The SolarWinds campaign highlights the lack of mandatory minimum security rules for commercial software used on federal computer networks. Zoom video conferencing software is another example. It was approved for use on federal computer networks last year, but security experts discovered several vulnerabilities that could be exploited by hackers – after federal workers sent home by the pandemic started using it.
Representative Jim Langevin, a member of the Rhode Island Democrat and Cyberspace Solarium Commission, said the breach reminded him of the 2015 Chinese hack of the U.S. Office of Personnel Management, which took the data of 22 million federal employees and job applicants to the government. were stolen.

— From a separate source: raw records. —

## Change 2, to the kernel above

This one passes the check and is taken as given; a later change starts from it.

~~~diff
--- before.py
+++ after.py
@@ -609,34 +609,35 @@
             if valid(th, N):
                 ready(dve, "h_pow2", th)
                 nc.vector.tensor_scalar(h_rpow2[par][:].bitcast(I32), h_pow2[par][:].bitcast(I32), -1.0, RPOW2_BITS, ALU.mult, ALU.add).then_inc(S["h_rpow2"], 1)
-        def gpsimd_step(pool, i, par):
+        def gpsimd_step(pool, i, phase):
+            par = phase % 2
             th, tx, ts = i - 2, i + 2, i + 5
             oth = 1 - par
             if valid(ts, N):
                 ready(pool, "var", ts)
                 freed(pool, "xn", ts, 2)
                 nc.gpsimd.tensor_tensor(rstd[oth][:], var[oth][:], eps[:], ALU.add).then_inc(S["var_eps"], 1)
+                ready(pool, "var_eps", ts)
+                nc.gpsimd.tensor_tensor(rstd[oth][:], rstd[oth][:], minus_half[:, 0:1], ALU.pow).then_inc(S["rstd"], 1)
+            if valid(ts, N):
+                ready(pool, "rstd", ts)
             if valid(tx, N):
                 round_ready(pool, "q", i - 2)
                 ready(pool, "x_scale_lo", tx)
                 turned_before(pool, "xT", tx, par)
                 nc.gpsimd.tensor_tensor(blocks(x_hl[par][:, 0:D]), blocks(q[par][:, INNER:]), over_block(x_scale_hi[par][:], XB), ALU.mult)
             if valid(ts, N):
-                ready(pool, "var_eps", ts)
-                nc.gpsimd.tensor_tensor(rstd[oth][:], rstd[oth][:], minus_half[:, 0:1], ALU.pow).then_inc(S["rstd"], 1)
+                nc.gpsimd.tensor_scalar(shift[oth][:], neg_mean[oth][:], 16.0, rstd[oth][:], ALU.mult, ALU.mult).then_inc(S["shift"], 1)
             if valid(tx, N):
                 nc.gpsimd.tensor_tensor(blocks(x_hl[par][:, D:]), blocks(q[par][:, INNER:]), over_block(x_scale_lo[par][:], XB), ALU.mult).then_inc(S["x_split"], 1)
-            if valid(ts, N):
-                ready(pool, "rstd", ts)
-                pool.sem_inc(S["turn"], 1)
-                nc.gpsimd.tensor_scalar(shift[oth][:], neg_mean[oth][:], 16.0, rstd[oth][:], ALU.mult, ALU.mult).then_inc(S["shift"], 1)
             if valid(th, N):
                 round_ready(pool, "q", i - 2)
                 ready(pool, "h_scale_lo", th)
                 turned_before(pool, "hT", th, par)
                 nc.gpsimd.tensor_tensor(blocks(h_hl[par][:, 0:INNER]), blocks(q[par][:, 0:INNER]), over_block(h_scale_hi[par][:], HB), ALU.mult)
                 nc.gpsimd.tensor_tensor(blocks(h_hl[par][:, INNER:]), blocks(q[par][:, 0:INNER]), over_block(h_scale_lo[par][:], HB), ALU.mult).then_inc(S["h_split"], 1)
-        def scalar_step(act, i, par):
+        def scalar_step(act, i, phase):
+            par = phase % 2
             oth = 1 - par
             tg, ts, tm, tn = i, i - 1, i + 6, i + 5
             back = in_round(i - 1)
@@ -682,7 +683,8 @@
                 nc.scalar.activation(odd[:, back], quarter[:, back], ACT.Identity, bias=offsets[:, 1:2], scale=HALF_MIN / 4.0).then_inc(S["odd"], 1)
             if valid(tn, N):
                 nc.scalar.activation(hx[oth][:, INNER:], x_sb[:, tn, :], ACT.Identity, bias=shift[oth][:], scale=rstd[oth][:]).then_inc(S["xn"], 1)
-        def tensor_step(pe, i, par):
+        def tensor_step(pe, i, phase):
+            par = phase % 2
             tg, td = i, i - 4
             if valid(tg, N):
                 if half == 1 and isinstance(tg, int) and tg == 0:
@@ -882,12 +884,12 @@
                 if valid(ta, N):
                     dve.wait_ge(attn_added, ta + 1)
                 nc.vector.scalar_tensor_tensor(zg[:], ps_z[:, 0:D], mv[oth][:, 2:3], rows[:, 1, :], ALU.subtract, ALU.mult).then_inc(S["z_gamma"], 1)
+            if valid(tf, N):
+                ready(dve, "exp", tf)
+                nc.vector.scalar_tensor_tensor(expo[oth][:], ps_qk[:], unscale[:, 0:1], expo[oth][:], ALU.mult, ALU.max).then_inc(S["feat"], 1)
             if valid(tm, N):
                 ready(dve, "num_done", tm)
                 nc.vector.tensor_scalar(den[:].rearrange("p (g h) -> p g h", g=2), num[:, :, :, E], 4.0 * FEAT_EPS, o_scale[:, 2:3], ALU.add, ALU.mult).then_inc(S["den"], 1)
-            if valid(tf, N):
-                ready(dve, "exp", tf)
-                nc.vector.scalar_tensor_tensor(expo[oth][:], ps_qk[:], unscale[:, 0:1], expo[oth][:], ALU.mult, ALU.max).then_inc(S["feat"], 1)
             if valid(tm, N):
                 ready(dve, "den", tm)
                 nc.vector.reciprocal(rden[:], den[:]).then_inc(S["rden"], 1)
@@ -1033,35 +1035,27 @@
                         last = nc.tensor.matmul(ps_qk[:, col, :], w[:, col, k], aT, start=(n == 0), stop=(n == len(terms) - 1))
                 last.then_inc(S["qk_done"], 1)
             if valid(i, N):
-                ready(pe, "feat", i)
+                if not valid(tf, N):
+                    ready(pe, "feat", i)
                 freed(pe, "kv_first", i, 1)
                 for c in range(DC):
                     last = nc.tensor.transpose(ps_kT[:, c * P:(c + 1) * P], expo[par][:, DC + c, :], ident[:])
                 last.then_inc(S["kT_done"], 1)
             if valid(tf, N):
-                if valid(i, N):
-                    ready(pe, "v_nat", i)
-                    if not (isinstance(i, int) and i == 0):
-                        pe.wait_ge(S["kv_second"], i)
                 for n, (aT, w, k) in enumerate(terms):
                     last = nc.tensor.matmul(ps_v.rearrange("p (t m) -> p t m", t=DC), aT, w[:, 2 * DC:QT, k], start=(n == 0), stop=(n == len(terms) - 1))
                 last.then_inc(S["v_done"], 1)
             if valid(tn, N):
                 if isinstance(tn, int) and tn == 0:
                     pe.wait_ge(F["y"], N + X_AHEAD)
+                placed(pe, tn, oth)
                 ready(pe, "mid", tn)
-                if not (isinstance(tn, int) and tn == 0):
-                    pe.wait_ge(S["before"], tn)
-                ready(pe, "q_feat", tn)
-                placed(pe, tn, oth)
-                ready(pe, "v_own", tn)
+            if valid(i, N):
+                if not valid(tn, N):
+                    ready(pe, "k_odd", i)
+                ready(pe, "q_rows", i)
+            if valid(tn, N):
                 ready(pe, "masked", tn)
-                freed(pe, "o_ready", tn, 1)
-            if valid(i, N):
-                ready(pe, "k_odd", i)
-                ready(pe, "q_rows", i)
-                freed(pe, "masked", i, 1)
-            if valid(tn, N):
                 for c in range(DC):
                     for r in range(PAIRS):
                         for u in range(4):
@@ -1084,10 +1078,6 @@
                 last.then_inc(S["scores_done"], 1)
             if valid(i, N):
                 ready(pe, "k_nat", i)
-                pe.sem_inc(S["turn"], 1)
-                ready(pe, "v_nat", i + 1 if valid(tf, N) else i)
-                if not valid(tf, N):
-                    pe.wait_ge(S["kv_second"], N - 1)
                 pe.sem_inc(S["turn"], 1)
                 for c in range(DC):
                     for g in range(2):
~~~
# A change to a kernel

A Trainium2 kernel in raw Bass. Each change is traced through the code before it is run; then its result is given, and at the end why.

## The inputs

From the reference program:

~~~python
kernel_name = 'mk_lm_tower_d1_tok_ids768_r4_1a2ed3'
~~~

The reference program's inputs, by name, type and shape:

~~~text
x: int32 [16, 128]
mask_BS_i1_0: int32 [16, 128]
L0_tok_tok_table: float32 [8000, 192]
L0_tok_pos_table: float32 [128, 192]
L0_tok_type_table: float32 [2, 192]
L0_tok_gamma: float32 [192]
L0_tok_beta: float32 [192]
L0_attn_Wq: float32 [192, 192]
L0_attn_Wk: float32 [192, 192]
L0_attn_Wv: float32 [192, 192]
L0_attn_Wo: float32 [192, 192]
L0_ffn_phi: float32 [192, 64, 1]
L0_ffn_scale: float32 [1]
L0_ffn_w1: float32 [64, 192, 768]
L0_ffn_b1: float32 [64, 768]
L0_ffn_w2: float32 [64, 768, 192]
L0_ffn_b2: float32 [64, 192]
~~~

It highlights the need, he said, for a national cyber director in the White House, a position that is subject to confirmation by the Senate. Congress approved such a position in a recently passed bill.
“In all different departments and agencies, cybersecurity will never be their primary mission,” said Langevin.
Trump has threatened to veto objections to unrelated provisions.
—-
Associated Press writers Ben Fox, Deb Riechmann and Lolita Baldor in Washington and Matt O’Brien in Providence, Rhode Island contributed to this report.